THE PROBLEM: Scan the records for the string "Norm", then copy each line that has it.

Top of GIVEN RECORDS

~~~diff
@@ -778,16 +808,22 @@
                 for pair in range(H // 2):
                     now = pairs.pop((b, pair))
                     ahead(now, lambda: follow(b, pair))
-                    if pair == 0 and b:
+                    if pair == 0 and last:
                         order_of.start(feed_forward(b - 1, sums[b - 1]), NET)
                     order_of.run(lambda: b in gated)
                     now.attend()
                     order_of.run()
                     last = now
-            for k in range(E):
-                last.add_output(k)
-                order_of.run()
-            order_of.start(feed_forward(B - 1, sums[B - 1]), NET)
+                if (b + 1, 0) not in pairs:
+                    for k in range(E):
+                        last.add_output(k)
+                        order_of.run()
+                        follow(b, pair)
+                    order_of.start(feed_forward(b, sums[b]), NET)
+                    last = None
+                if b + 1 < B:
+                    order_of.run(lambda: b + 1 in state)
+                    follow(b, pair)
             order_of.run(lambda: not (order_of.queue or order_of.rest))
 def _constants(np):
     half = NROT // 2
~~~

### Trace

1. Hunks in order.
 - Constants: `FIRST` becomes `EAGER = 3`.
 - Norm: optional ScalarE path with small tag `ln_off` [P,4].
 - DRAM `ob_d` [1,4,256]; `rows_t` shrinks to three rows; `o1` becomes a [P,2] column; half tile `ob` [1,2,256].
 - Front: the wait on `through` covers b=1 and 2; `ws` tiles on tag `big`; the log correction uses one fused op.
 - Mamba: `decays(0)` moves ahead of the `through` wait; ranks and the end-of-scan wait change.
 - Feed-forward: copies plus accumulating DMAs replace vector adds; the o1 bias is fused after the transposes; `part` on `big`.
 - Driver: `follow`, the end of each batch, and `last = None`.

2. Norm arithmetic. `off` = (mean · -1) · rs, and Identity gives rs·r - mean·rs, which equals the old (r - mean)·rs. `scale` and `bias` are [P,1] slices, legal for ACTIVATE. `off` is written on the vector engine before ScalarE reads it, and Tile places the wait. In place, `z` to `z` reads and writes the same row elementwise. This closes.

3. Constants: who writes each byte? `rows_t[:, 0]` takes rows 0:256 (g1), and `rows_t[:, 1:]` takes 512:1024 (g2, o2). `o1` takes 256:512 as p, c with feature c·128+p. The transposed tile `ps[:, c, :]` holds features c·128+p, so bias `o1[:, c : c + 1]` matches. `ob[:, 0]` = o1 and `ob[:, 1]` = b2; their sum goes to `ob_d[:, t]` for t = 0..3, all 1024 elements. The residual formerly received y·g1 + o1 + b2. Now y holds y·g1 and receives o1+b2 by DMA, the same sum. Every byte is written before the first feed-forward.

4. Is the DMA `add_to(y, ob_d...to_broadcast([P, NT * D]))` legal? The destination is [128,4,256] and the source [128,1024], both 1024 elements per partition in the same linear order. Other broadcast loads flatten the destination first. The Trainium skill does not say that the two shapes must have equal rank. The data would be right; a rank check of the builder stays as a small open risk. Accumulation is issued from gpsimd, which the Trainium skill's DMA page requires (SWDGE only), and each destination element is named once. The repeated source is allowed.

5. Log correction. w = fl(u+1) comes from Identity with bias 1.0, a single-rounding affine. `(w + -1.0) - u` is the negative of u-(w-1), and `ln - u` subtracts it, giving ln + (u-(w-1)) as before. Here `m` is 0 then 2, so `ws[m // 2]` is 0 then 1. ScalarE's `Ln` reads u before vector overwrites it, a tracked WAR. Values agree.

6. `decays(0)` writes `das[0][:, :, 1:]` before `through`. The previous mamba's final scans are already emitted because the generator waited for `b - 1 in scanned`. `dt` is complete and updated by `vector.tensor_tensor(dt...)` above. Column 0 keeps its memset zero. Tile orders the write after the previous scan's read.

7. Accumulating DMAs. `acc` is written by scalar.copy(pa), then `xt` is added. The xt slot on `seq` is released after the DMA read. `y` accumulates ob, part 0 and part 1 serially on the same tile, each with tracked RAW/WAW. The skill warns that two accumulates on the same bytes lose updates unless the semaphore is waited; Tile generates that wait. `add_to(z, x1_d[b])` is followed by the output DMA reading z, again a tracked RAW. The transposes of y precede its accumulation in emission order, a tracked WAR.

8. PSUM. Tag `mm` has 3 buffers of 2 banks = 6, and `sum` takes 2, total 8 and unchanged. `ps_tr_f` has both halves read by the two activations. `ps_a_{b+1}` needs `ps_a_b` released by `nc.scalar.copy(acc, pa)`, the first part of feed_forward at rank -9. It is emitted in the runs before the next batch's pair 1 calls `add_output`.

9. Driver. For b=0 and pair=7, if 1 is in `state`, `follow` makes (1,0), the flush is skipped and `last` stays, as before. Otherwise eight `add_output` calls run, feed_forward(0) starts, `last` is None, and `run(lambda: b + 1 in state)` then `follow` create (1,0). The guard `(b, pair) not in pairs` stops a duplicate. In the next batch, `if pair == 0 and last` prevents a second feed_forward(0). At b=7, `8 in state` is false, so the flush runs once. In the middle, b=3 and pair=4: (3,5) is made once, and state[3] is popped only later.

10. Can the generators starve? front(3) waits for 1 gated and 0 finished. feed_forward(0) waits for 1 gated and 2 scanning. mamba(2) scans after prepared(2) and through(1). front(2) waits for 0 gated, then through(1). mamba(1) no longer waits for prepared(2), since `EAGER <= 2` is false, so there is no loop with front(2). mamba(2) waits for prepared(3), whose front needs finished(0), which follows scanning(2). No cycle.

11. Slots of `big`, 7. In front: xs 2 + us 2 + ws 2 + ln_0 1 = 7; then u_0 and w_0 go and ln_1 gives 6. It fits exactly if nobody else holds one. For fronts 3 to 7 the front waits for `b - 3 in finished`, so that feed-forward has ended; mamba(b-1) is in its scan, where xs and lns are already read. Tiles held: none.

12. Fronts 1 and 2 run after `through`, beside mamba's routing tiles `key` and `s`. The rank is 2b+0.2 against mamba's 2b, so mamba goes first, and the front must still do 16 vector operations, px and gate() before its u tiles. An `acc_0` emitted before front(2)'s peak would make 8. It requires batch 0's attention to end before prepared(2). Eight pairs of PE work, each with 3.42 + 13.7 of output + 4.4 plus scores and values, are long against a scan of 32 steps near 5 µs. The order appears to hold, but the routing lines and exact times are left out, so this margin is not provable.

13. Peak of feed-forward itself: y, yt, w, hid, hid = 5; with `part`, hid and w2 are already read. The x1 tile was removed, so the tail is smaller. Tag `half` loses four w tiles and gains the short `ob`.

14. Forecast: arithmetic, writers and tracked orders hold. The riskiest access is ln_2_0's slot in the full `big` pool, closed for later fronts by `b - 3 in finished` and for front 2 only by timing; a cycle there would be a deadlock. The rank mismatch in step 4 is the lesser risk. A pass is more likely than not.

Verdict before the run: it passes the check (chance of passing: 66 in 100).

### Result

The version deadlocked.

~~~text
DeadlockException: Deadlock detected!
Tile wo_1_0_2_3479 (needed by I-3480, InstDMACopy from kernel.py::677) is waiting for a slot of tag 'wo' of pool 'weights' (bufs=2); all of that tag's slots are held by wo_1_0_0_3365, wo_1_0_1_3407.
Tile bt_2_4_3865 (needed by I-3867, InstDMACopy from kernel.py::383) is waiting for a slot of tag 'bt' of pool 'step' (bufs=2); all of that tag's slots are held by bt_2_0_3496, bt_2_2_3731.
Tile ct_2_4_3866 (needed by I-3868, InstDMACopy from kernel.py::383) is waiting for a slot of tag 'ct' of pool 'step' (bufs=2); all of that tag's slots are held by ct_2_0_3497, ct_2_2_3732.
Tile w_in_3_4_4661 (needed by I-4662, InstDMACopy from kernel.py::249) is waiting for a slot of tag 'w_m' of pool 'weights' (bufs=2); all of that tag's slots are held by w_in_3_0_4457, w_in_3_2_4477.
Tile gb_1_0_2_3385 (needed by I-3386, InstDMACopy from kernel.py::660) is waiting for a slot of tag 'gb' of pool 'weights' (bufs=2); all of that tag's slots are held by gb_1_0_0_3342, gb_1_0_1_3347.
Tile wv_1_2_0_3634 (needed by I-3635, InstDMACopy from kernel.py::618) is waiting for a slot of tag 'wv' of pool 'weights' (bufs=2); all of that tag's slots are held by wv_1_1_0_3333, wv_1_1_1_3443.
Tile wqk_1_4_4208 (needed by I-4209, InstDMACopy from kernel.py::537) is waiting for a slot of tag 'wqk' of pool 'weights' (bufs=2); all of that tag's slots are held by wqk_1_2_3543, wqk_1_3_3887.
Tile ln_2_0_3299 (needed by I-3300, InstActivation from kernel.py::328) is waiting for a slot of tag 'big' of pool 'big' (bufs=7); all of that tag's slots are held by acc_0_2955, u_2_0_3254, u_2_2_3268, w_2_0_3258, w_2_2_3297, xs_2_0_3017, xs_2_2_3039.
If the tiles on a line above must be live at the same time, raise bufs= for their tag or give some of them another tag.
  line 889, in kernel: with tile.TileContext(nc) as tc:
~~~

Bottom of GIVEN RECORDS

TASK SOLUTION:
 - Norm: optional ScalarE path with small tag `ln_off` [P,4].
2. Norm arithmetic. `off` = (mean · -1) · rs, and Identity gives rs·r - mean·rs, which equals the old (r - mean)·rs. `scale` and `bias` are [P,1] slices, legal for ACTIVATE. `off` is written on the vector engine before ScalarE reads it, and Tile places the wait. In place, `z` to `z` reads and writes the same row elementwise. This closes.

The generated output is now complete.